Ensure JIT execution of luajit

I've always been impressed with the LuaJIT runtime. Mike Pall has been praised (and rightfully so) for years for creating it. It is the fastest runtime for a dynamic language.

I've taken an interest in experimenting with it.

It has the ability to optimize dynamic code to efficient assembly instructions.

For example, calculating the sum of 1 to 100.

local sum = 0
for i = 1, 100 do
    sum = sum + i
end

It will generate assembly that is efficient. We can get a print out of the assembly using luajit -jdump. This outputs a lot, but our interest lies in the LOOP scope.

->LOOP:
xorps xmm6, xmm6
cvtsi2sd xmm6, ebp
addsd xmm7, xmm6           # sum = sum + i
add ebp, +0x01             # i = i + 1
cmp ebp, +0x64             # if i <= 100
jle ->LOOP                 #   goto LOOP
jmp ->EXIT

The numbers assigned to sum and i are used as typed information. These types don't change during the execution of the script. This allows the JIT to make efficient assembly instructions.

LuaJIT (like Lua) assumes all numbers are floating point, though. The instruction cvtsi2sd converts integers to floating point. Though this may be fast, it is an extraneous instruction.

I wanted to see if LuaJIT could just do integer specific instructions. This could probably done if we could provide hints to the JIT. Lua doesn't have a static type system, though.

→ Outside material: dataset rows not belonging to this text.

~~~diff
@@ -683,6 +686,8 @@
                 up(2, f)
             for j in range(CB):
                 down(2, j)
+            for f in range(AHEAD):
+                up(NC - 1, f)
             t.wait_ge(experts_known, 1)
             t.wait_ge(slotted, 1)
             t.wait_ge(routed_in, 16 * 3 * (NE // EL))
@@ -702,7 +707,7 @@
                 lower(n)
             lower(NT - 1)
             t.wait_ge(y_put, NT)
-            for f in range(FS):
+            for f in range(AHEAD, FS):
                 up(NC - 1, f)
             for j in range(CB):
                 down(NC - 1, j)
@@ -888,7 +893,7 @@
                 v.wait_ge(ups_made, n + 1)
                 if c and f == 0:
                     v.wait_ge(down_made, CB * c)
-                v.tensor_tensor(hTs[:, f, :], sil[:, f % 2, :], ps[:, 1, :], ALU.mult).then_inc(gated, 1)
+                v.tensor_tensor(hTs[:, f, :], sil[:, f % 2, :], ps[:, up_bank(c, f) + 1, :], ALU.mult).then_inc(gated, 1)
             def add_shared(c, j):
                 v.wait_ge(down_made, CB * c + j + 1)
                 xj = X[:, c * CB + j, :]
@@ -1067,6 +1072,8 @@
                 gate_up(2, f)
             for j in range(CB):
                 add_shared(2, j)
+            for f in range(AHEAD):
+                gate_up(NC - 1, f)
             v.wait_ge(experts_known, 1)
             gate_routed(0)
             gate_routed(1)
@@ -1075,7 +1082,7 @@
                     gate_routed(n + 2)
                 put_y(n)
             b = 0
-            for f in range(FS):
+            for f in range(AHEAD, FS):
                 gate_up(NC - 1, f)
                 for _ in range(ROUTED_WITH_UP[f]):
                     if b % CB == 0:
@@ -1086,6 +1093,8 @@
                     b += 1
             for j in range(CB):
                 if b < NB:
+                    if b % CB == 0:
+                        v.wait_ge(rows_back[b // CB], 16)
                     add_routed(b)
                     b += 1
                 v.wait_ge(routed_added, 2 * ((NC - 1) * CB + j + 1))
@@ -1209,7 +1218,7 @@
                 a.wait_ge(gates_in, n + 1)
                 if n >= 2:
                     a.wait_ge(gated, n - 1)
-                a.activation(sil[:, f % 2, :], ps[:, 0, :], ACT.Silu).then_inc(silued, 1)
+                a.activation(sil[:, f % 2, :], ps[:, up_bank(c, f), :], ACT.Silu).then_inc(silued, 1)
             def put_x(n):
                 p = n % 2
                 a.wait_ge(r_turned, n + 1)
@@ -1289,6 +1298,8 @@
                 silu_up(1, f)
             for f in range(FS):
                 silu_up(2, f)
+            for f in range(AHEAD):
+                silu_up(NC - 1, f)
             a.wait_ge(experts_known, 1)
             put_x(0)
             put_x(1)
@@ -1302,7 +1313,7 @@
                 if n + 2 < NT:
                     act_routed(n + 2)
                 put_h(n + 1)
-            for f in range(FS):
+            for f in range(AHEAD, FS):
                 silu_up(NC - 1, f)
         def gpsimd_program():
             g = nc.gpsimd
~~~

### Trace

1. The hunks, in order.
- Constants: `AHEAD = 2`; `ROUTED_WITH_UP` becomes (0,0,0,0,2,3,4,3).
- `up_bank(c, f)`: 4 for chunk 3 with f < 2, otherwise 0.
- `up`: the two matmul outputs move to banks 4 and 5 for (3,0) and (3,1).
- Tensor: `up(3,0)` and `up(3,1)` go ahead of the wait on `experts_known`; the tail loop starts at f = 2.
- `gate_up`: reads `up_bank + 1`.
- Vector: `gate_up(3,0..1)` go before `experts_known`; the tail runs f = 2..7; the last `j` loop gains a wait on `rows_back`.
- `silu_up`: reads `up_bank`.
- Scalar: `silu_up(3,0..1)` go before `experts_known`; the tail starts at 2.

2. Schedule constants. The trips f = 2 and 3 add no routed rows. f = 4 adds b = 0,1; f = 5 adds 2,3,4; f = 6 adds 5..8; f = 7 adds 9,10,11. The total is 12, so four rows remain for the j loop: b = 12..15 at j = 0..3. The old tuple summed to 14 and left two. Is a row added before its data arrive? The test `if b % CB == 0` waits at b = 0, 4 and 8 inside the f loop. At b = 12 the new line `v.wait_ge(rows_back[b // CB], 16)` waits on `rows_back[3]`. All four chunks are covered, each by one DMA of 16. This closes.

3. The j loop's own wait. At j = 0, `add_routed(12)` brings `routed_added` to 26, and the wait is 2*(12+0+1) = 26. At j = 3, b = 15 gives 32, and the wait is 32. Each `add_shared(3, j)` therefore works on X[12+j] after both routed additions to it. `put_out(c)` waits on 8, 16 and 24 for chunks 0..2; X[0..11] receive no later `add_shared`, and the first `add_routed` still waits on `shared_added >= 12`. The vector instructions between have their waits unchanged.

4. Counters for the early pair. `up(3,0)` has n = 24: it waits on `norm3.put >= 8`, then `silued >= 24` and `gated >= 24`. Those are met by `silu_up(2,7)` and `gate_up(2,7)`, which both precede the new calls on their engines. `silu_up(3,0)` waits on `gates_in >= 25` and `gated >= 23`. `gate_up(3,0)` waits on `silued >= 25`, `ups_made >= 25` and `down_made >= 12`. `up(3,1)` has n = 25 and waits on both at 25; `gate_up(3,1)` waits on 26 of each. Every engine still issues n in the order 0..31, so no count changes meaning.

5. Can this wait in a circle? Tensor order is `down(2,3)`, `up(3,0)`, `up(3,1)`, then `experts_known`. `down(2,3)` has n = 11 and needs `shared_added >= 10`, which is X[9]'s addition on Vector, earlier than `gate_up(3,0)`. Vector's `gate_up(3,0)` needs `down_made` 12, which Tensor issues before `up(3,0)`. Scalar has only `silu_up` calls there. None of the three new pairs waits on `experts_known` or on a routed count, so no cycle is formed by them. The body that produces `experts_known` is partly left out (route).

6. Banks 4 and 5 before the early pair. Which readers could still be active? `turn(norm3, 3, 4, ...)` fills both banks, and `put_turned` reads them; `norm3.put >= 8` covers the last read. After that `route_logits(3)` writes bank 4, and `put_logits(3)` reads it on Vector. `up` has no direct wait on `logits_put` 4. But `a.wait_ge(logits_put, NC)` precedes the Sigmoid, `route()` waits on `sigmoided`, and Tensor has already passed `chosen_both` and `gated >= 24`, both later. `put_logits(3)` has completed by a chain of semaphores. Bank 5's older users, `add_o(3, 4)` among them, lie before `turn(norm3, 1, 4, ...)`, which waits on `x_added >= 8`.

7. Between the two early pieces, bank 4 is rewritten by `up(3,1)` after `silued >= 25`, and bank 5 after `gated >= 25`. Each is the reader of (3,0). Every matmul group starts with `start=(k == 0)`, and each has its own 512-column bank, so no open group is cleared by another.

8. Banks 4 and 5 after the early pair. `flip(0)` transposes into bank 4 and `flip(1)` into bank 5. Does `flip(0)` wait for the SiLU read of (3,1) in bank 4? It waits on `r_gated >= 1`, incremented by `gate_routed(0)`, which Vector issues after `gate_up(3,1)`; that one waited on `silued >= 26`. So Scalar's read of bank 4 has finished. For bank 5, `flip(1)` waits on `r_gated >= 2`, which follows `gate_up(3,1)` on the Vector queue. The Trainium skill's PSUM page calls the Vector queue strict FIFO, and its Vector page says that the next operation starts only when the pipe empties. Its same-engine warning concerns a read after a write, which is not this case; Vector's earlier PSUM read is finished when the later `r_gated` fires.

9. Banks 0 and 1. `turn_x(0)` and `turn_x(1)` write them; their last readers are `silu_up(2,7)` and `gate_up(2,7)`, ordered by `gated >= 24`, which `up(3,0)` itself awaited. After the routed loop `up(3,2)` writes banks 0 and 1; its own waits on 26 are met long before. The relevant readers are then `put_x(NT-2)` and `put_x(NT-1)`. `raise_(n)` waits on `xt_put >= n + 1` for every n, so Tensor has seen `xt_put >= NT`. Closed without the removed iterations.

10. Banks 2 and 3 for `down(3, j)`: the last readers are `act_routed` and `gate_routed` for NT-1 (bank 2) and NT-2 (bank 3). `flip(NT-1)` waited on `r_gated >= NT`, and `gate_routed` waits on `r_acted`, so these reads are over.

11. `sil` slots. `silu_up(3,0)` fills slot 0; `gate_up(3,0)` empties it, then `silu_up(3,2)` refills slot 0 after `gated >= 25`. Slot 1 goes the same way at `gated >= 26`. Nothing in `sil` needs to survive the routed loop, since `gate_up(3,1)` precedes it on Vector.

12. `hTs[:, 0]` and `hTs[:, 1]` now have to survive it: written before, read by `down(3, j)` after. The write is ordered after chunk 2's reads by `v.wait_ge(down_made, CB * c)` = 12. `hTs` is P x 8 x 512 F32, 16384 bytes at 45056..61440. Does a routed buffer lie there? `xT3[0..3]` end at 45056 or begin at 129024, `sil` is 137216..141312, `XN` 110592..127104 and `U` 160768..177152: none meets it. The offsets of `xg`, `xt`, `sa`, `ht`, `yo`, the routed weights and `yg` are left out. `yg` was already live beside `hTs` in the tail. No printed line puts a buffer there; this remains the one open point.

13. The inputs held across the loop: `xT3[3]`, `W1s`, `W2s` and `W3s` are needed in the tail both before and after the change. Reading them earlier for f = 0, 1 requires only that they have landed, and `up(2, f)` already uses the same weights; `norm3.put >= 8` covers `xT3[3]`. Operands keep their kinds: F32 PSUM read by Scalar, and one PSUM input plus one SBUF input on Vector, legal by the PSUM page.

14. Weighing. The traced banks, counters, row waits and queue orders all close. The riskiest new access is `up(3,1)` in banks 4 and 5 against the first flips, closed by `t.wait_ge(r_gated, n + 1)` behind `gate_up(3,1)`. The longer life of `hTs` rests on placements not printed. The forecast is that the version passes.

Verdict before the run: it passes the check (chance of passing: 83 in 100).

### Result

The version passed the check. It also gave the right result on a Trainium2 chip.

local ffi = require("ffi")
ffi.cdef [[
    typedef struct { int v; } int_t;
]]

local int = ffi.metatype("int_t", {})
local sum = int(0)
for i = 1, 100 do
    sum.v = sum.v + i
end
->LOOP:
add ebp, ebx        # sum = sum + i
mov [rax+0x10], ebp # not sure what this is for
add ebx, +0x01      # i = i + 1
cmp ebx, +0x64      # if i <= 100
jle ->LOOP          #   goto LOOP
jmp ->EXIT

We have some extraneous instructions, which don't seem to be helpful here. Can we get this loop to be tighter.

With type information from ffi struct forces the instruction integer addition (add). The example above is simple and raw, but shows how easy it was to add types. LuaJIT has ways of abstracting the struct field, so the implementation does bleed through.

Using the metamethods, we can have the struct use the + operator.

local ffi = require("ffi")
ffi.cdef [[
    typedef struct { int v; } int_t;
]]

local int
int = ffi.metatype("int_t", {
    __add = function(a, b) return int(a.v + b) end
})
local sum = int(0)
for i = 1, 100 do
    sum = sum + i
end
->LOOP:
add ebp, ebx    # sum = sum + i
add ebx, +0x01  # i = i + 1
cmp ebx, +0x64  # if i <= 100
jle ->LOOP      #   goto LOOP
jmp ->EXIT

The loop can literally not get tighter here. Unless we remove the loop entirely. LuaJIT can perform loop unrolling, which means the loop flattens, so that sum = sum + 1 is repeated 100 times. I have not been able to get LuaJIT to perofmr this optimization.

Here we've managed to take standard lua code and using he ffi functionality optimize it. The JIT is using the type information for more optimized assembly.